Created on 8th May 2016

Sushant Kumar; Declan Clarke; Mark Gerstein;


The rapidly declining costs of sequencing human genomes and exomes are providing deeper insights into genomic variation than previously possible. Growing sequence datasets are uncovering large numbers of rare single-nucleotide variants (SNVs) in coding regions, many of which may even be unique to single individuals. The rarity of such variants makes it difficult to use conventional variant-phenotype associations as a means of predicting their potential impacts.
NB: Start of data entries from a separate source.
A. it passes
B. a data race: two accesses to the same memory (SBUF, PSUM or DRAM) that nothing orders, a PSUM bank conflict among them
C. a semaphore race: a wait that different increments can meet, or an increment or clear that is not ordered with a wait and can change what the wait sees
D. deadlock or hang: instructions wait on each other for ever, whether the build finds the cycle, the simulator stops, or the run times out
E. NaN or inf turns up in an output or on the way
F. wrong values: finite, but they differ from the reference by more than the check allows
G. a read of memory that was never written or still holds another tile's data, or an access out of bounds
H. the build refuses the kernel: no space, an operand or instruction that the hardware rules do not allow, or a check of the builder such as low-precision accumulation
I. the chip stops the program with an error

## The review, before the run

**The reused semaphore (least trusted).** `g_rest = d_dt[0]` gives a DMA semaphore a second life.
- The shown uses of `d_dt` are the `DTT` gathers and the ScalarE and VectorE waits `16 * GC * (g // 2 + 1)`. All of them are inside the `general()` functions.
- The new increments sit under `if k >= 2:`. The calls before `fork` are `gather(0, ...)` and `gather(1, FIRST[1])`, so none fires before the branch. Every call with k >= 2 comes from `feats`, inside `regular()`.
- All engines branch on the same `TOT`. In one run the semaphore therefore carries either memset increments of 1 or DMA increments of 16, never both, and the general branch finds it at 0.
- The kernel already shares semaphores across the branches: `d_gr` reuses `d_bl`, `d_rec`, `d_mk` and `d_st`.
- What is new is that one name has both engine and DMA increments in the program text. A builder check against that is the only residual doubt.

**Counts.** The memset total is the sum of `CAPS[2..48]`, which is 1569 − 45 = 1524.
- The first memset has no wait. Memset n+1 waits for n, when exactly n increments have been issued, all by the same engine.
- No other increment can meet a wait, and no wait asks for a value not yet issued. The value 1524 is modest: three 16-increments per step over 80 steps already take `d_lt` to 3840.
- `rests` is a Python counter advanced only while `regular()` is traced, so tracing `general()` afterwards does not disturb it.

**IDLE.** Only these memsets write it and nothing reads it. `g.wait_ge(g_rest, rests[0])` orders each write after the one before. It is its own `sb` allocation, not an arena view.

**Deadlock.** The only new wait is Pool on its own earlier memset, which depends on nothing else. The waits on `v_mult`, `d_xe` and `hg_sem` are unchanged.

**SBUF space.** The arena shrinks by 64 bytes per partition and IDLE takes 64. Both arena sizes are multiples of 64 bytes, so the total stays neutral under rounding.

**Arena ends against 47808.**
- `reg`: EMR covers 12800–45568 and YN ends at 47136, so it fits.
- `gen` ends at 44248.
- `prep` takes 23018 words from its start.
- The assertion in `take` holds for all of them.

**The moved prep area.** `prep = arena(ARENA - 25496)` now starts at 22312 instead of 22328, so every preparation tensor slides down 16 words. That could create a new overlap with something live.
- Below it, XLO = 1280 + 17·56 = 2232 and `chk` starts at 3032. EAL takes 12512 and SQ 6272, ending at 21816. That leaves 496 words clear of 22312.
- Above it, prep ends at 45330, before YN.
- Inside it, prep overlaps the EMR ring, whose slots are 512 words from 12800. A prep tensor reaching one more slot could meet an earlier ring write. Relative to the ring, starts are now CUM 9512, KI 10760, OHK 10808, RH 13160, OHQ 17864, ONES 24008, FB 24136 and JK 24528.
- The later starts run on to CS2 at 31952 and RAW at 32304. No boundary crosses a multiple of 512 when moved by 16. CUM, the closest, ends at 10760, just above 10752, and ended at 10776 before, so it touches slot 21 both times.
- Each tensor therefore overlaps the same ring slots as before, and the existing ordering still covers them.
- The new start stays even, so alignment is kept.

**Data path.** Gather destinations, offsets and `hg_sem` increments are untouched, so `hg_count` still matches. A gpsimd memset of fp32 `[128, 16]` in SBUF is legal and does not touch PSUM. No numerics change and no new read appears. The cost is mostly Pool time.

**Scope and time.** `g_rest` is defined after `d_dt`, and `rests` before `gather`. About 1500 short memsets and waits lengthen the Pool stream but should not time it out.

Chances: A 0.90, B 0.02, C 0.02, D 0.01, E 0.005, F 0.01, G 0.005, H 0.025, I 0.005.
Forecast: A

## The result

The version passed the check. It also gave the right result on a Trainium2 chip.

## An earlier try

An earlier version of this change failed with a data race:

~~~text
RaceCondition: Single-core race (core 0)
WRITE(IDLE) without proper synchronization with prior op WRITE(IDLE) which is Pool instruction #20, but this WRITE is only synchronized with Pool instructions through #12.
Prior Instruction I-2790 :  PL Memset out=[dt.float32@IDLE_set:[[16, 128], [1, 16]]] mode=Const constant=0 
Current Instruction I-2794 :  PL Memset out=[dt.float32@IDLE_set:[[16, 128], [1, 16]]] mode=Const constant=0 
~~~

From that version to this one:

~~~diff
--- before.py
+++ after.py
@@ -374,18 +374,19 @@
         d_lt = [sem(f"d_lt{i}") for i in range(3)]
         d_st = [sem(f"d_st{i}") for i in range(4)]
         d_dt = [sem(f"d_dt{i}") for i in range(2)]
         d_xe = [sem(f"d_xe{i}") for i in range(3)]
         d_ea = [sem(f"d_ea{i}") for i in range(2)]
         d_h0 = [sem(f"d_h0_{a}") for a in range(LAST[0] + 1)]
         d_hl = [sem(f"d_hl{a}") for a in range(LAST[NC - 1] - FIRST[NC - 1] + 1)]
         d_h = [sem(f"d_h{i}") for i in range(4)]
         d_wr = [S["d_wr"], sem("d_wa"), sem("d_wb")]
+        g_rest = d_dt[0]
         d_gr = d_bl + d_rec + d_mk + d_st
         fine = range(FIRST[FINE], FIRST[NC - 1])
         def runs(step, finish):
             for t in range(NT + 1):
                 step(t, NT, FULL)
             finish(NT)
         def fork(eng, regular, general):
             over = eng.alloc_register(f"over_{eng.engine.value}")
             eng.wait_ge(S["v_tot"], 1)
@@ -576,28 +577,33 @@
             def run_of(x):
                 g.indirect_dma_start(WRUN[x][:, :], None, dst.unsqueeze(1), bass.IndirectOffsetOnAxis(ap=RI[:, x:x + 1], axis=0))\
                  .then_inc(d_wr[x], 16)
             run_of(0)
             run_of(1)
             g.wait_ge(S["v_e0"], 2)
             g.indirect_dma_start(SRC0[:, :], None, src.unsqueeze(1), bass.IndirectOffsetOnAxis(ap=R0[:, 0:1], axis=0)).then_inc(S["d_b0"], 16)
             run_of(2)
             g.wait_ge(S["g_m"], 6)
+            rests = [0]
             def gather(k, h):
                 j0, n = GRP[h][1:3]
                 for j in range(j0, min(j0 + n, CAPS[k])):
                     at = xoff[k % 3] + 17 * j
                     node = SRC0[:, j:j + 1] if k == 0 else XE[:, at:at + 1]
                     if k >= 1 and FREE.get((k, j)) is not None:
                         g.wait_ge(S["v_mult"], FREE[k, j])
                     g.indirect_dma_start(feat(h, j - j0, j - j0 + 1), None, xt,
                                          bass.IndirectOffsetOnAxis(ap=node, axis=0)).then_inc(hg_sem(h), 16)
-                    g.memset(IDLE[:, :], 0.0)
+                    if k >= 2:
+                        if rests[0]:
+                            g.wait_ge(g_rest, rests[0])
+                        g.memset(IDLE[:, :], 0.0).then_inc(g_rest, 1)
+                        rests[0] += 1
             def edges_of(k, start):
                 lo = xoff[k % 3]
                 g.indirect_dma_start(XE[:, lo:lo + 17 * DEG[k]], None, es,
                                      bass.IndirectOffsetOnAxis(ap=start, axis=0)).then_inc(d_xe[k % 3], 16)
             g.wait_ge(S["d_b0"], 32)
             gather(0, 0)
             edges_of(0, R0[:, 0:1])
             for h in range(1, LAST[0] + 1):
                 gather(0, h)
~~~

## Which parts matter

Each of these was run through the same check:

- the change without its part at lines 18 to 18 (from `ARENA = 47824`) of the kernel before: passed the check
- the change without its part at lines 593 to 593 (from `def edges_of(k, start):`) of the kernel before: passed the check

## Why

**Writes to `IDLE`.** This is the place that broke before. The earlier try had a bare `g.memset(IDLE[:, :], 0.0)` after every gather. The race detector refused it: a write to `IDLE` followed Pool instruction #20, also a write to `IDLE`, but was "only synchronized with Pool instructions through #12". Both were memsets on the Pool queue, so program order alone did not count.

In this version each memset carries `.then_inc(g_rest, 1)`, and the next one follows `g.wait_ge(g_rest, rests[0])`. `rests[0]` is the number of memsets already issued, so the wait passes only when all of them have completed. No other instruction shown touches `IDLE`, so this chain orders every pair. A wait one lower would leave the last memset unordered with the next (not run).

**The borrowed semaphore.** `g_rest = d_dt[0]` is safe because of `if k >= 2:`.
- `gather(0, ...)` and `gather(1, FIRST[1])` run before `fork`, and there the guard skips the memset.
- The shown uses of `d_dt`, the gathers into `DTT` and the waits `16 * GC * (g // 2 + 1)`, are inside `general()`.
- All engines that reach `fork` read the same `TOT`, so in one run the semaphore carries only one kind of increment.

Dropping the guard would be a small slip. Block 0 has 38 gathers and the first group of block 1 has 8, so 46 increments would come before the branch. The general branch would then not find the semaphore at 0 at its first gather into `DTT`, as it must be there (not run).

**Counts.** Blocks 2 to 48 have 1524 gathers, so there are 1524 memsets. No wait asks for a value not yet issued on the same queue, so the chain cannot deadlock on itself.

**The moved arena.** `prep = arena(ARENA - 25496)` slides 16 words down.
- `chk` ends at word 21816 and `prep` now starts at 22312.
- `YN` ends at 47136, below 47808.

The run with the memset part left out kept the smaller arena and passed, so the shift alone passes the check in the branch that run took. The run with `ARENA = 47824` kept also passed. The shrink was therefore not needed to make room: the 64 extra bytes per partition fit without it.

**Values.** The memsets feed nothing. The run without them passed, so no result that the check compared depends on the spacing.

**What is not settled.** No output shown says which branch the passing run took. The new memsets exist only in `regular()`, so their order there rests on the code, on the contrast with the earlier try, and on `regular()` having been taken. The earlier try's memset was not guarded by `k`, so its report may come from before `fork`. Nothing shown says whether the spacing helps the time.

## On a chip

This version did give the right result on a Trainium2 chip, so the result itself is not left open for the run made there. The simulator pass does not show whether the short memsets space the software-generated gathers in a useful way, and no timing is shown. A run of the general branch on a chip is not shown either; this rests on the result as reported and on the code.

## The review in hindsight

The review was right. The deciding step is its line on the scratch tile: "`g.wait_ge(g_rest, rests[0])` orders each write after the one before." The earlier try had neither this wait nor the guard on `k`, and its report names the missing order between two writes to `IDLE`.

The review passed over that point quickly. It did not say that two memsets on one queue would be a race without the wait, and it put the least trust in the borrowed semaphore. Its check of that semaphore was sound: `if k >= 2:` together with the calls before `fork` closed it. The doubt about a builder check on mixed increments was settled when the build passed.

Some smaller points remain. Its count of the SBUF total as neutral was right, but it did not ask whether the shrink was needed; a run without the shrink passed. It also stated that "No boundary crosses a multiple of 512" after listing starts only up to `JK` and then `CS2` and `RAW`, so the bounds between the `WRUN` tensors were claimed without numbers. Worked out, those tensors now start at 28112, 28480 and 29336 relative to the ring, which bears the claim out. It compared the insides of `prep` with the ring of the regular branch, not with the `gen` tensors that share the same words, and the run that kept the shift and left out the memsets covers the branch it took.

As such, protein structures may help to provide the needed means for inferring otherwise difficult-to-discern rare SNV-phenotype associations. Previous efforts have sought to quantify the effects of SNVs on structures by evaluating their impacts on global stability. However, local perturbations can severely impact functionality (such as catalysis,allosteric regulation, interactions and specificity) without strongly disrupting global stability.Here, we describe a workflow in which localized frustration (which quantifies unfavorable residue-residue interactions) is employed as a metric to investigate such effects. We apply frustration to study the impacts of a large number of SNVs available throughout a number of next-generation sequencing datasets. Most of our observations are intuitively consistent: we observe that disease-associated SNVs have a strong proclivity to induce strong changes in localized frustration, and rare variants tend to disrupt local interactions to a larger extent than do common variants. Furthermore, we observe that somatic SNVs associated with oncogenes induce stronger perturbations at the surface, whereas those associated with tumor suppressor genes (TSGs) induce stronger perturbations in the interior. These findings are consistent with the notion that gain-of-function (for oncogenes) and loss-of-function events (for TSGs) may act through changes in regulatory interactions and basic functionality, respectively.